Rutile is a mineral composed primarily of titanium dioxide, TiO2.

Rutile is the most common natural form of TiO2. Two rarer polymorphs of TiO2 are known:

Rutile has among the highest refractive indices of any known mineral and also exhibits high dispersion. Natural rutile may contain up to 10% iron and significant amounts of niobium and tantalum.

Rutile derives its name from the Latin rutilus, red, in reference to the deep red color observed in some specimens when viewed by transmitted light.



Rutile output in 2005

Rutile is a common accessory mineral in high-temperature and high-pressure metamorphic rocks and in igneous rocks.

Rutile is the preferred polymorph of TiO2 in such environments because it has the lowest molecular volume of the three polymorphs; it is thus the primary titanium bearing phase in most high pressure metamorphic rocks, chiefly eclogites. Brookite and anatase are typical polymorphs of rutile formed by retrogression of metamorphic rutile.

Within the igneous environment, rutile is a common accessory mineral in plutonic igneous rocks, though it is also found occasionally in extrusive igneous rocks, particularly those that have deep mantle sources such as kimberlites and lamproites.
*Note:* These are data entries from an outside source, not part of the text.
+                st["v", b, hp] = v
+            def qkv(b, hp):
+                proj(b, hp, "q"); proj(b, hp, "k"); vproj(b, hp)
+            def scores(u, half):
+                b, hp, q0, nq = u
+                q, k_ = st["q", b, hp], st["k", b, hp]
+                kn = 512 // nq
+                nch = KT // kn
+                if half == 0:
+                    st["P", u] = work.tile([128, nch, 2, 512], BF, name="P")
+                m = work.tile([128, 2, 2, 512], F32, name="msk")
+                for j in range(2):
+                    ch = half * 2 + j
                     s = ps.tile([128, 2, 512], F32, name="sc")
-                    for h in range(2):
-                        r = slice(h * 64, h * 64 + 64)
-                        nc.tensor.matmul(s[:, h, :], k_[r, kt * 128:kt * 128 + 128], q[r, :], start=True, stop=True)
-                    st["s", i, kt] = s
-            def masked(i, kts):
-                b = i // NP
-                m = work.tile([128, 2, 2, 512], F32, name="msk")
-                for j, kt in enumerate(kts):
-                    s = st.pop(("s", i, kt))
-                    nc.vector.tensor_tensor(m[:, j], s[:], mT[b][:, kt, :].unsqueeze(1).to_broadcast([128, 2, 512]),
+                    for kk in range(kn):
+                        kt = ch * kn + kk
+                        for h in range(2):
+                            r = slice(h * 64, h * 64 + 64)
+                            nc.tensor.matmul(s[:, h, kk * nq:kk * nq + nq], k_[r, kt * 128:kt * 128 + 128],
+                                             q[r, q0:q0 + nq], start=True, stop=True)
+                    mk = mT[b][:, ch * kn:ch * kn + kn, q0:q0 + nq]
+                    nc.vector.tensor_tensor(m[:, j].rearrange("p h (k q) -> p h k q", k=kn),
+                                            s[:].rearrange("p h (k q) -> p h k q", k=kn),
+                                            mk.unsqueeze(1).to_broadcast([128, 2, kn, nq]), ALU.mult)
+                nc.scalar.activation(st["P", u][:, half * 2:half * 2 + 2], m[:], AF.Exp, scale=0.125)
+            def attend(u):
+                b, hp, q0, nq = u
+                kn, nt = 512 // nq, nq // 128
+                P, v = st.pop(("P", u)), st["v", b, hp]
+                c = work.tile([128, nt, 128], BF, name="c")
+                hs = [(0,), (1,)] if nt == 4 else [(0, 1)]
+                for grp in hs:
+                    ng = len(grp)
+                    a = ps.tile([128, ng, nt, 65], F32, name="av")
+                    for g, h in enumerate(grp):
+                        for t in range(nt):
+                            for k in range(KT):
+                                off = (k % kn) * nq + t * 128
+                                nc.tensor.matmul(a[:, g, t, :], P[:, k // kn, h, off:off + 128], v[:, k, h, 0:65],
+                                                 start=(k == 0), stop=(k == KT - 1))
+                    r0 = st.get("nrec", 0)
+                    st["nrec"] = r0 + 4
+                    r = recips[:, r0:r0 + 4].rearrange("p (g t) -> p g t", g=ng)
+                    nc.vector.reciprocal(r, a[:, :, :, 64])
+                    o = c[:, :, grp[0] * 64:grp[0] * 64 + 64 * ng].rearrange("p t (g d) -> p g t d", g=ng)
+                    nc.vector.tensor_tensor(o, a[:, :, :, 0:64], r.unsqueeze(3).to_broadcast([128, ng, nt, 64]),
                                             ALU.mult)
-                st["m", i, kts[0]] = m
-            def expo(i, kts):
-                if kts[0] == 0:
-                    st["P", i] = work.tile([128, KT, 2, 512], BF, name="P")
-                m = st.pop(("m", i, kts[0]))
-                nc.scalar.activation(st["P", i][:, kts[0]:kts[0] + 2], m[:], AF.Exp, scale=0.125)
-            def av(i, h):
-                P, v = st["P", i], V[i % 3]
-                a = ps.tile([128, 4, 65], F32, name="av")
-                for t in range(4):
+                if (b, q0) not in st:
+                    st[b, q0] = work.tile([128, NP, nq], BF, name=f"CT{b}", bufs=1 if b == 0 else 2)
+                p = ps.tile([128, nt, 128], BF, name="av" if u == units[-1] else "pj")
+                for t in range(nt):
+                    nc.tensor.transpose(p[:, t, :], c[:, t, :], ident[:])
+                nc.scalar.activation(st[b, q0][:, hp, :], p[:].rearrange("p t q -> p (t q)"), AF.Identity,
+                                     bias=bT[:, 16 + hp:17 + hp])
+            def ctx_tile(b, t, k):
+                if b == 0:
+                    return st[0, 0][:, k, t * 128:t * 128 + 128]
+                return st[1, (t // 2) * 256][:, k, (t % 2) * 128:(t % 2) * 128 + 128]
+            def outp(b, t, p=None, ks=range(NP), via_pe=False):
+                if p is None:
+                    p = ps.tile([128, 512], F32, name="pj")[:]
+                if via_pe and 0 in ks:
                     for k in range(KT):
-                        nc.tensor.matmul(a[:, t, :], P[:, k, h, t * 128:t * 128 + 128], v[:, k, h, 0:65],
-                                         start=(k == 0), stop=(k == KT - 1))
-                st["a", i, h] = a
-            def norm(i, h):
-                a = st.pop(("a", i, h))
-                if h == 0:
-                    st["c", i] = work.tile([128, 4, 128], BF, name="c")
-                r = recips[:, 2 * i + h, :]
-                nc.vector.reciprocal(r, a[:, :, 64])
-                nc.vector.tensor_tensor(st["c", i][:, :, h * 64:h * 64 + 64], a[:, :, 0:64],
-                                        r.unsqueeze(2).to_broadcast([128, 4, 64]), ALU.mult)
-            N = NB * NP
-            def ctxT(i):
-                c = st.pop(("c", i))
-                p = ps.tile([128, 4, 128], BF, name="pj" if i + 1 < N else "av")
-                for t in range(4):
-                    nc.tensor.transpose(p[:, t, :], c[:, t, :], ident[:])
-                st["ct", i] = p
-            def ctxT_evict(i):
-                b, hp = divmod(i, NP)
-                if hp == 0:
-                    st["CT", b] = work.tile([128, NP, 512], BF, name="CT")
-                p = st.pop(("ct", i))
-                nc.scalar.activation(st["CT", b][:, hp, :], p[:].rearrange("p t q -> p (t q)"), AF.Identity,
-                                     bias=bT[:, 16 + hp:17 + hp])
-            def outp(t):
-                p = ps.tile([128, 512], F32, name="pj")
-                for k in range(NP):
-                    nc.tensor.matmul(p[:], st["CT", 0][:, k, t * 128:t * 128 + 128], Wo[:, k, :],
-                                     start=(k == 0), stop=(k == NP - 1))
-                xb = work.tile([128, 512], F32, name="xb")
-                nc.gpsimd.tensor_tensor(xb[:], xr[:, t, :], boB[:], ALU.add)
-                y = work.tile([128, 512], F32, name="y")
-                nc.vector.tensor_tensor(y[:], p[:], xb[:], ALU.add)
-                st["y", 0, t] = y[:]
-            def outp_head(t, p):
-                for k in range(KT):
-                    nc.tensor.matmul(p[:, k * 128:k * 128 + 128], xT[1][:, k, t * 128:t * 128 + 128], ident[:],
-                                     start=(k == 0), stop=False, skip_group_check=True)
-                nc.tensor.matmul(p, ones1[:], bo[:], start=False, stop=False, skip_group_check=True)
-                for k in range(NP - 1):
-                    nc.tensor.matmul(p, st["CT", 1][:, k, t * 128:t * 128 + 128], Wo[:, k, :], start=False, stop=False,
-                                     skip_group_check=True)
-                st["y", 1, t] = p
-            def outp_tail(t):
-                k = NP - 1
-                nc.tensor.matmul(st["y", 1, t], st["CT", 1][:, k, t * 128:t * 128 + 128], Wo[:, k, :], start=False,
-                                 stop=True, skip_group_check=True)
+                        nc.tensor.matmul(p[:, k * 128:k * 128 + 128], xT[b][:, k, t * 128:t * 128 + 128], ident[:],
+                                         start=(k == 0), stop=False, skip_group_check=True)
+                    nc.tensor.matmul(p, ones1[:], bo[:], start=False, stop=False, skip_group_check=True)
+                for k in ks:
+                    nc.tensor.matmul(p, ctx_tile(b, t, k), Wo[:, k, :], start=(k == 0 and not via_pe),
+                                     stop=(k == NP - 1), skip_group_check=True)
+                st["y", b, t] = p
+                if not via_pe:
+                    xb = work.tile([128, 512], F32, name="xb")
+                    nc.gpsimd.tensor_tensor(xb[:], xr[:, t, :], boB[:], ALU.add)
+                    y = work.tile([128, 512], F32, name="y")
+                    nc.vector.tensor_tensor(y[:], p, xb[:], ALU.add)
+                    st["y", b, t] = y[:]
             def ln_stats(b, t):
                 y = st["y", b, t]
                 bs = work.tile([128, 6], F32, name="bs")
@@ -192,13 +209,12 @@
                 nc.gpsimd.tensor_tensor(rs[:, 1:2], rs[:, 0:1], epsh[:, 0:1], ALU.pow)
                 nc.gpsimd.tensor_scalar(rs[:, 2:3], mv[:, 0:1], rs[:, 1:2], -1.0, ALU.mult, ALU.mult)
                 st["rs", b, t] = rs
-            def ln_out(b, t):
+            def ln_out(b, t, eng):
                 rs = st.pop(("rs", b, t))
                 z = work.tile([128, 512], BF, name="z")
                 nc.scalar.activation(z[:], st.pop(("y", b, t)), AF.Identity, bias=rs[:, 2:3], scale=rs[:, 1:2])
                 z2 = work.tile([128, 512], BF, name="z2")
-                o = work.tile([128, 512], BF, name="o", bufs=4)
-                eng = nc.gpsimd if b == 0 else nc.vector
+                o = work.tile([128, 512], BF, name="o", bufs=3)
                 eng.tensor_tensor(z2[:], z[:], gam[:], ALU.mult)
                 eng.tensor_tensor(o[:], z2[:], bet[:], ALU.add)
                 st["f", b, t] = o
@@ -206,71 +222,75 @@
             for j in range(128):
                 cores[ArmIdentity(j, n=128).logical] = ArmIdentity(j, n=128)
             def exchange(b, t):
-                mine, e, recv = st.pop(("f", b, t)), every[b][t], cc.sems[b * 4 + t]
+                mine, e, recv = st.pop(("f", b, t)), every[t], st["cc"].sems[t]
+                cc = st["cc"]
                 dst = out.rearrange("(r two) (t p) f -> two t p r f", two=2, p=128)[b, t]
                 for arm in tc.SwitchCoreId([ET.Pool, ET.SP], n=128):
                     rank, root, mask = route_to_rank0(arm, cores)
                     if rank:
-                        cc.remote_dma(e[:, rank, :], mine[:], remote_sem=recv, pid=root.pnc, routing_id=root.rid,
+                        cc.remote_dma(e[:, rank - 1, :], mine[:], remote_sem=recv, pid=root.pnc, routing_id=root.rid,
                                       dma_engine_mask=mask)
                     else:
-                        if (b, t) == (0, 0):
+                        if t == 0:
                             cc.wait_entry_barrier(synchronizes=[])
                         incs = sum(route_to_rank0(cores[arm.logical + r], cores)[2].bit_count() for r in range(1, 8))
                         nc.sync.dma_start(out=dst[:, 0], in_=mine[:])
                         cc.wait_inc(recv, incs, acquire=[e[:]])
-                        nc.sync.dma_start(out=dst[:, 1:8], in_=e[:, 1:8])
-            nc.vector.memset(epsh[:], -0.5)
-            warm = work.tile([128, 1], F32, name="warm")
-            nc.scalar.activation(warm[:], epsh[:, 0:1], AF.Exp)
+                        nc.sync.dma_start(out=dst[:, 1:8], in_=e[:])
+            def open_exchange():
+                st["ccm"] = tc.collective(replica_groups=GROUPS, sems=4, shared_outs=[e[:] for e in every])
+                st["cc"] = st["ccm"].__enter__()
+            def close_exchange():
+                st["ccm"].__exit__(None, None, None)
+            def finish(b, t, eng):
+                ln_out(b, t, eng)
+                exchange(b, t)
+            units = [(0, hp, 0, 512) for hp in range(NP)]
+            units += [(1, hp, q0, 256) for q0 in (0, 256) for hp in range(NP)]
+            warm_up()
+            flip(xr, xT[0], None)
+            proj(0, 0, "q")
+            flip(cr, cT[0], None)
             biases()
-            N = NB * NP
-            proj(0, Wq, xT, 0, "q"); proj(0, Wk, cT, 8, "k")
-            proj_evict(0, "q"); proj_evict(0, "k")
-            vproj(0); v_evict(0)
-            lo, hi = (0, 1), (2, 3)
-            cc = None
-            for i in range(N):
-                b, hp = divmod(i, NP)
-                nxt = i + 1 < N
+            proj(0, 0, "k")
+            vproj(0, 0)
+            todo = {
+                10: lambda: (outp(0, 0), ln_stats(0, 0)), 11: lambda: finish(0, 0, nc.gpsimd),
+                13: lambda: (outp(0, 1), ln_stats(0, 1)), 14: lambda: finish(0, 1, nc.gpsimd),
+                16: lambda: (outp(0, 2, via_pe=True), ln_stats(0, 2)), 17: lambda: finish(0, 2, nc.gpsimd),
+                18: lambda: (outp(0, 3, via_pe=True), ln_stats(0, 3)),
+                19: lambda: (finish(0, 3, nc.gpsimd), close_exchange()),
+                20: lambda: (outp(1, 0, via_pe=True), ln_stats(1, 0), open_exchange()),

Anatase and brookite are found in the igneous environment particularly as products of autogenic alteration during the cooling of plutonic rocks; anatase is also found formed within placer deposits sourced from primary rutile.

Rutile in quartz

The occurrence of large specimen crystals is most common in pegmatites, skarns and particularly granite greisens.

Rutile is found as an accessory mineral in some altered igneous rocks, and in certain gneisses and schists. In groups of acicular crystals it is frequently seen penetrating quartz as in the "fléches d'amour" from Graubünden, Switzerland.

In 2005 the Republic of Sierra Leone in West Africa had a production capacity of 23% of the world's annual rutile supply, which rose to approximately 30% in 2008. The reserves, lasting for about 19 years, are estimated at 259,000,000 metric tons (285,000,000 short tons).[5]

Crystal structure

The unit cell of rutile. Ti atoms are grey; O atoms are red.

Rutile has a primitive tetragonal unit cell, with unit cell parameters a=4.584Å, and c=2.953Å.[6] The titanium cations have a co-ordination number of 6 meaning they are surrounded by an octahedron of 6 oxygen atoms. The oxygen anions have a co-ordination number of 3 resulting in a trigonal planar co-ordination.[citation needed] Rutile also shows a screw axis when its octahedron are viewed sequentially.[7]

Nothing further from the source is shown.